27 junho 2018

Paisagem lunar - Por: Emerson Monteiro



Desde sempre lembro as noites de Lua Cheia, que elas transformam o que seria a noite em uma festa de beleza e sonho. Enquanto dentro da gente as histórias acontecem noutra velocidade, essa força de poder inigualável acorda a verdadeira realidade na gente. Dos tempos remotos, as sombras das noites de lua estendem visões que reclamam dimensão entre a percepção visual e as sensações espirituais inestimáveis. Vezes sem conta, nessas noites revivem os espectros de nós mesmos que se foram a reclamar participação neste mundo concreto de formas e fardos. Um eu inesperado assim regressa de armas em punho e exige espaço de consciência, a determinar que recolha os blocos de matéria largados na sala principal da personalidade, e impõe códigos de honra e dignidade amorosa. Constrange até, a superar as leis do país, a influenciar os sentimentos vulgares. Nessas horas, lá vem de novo saudades antigas, arcaicos tremores que bem pensávamos haver desaparecido nas brumas das madrugadas de séculos amarelecidos. Mas, não, essa força estranha chega virando cangaço e caustica a indiferença das personagens esquecidas no além do passado. 

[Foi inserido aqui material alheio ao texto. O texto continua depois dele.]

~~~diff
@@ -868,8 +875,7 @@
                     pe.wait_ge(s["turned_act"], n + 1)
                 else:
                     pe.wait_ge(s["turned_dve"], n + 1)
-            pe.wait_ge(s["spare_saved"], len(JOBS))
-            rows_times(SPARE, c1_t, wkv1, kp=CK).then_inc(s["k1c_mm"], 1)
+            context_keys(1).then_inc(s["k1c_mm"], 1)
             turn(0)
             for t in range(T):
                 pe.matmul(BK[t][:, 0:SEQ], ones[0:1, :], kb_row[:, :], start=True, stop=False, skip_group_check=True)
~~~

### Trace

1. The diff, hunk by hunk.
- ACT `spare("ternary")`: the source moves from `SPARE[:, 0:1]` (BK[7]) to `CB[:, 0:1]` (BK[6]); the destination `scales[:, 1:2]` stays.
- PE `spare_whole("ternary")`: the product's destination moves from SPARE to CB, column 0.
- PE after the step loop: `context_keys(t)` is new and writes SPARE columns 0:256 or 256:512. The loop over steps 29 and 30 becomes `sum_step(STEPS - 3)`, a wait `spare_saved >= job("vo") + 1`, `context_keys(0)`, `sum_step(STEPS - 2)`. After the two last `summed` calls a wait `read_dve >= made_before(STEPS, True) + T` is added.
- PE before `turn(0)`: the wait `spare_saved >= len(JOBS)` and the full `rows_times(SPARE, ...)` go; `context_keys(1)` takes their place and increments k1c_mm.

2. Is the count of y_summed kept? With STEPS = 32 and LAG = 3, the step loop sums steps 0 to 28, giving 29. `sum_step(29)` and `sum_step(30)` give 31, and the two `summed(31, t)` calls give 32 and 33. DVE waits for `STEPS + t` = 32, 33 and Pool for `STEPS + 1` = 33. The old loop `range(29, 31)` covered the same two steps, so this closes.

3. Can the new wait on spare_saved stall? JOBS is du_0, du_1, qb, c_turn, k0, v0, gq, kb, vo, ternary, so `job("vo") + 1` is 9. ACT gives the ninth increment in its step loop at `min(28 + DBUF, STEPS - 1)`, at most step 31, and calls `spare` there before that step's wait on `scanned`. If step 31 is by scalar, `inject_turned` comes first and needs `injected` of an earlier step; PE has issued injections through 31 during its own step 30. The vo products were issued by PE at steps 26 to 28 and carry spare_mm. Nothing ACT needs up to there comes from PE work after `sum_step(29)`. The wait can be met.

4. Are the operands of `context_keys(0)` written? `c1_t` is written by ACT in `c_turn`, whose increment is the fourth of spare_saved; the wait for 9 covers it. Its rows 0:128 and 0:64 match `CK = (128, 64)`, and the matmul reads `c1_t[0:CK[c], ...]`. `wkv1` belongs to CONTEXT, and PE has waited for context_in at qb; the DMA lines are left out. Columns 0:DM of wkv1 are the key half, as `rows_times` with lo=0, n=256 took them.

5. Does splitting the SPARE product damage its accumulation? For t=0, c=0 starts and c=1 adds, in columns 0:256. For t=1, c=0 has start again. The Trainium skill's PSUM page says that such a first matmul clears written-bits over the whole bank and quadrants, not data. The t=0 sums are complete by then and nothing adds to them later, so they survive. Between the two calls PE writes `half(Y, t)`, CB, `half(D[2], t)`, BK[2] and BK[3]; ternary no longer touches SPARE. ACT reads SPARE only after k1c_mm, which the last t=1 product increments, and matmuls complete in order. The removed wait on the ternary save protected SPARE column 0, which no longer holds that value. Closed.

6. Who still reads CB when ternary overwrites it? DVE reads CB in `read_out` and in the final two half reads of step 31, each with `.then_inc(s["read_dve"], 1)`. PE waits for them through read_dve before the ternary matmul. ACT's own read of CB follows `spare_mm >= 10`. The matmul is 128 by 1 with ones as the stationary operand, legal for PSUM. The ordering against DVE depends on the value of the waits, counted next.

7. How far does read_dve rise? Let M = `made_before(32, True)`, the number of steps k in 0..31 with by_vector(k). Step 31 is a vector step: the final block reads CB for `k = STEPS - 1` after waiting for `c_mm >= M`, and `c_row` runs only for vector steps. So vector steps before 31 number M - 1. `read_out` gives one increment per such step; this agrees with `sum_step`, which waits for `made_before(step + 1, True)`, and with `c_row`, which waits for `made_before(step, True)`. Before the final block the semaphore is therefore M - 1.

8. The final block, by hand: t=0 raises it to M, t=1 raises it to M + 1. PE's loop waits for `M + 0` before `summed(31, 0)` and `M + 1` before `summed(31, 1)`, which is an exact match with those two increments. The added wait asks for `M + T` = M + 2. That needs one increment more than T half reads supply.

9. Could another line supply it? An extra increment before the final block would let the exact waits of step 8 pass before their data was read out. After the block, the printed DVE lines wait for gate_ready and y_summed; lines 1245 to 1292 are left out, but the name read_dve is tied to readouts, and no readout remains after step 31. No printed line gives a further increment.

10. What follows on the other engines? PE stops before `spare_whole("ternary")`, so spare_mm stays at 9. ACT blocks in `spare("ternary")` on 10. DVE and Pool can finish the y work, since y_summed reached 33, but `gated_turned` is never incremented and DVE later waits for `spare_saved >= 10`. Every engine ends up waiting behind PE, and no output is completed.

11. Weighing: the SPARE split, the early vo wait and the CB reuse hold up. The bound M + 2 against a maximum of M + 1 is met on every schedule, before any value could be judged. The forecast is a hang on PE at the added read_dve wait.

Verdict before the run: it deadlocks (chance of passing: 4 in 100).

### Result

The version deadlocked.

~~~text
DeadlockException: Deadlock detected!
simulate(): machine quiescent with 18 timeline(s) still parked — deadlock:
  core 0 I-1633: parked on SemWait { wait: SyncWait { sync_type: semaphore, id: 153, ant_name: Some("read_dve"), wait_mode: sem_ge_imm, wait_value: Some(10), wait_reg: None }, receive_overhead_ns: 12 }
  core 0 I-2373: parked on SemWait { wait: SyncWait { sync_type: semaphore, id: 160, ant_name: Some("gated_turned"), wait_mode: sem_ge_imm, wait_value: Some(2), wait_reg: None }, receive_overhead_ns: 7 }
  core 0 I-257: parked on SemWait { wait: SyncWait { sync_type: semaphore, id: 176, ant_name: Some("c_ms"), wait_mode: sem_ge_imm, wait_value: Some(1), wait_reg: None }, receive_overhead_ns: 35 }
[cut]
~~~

São quais nessas tais noites de Lua Cheia que correm os animais da criação do imaginário. Eles vagam soltos fazendo assombração e susto às pessoas. Reviram o cisco dos olhos da escuridão dos amantes solitários e fazem chorar os incautos que dormiam sob as recordações abandonadas. Porquanto esses animais da penumbra possuem escritura de nós que nem sabíamos existir nos cartórios do mistério. Vale quais documentos de valor indiscutível perante os tribunais da Eternidade. Que fizeram dos amores intensos perdidos? Em que gavetas esconderam as dores das paixões desenfreadas? Aonde marcaram os encontros das ausências com os desejos impossíveis?

Exército silencioso de guerreiros fiéis invade a alma da gente e prega peças, a convocar o que somos nós, farrapos arrastados no comboio do adeus, a dizer das responsabilidades negligenciadas e o preço a pagar de saudade. Isso tudo nas noites plácidas da Lua Cheia, pouso dos pássaros das noites esplendorosas que sempre regressam inexpugnáveis, quando pensávamos nem existirmos mais, no entanto tão estamos eternos quanto essas noites mágicas e belas preenchem o vazio do coração.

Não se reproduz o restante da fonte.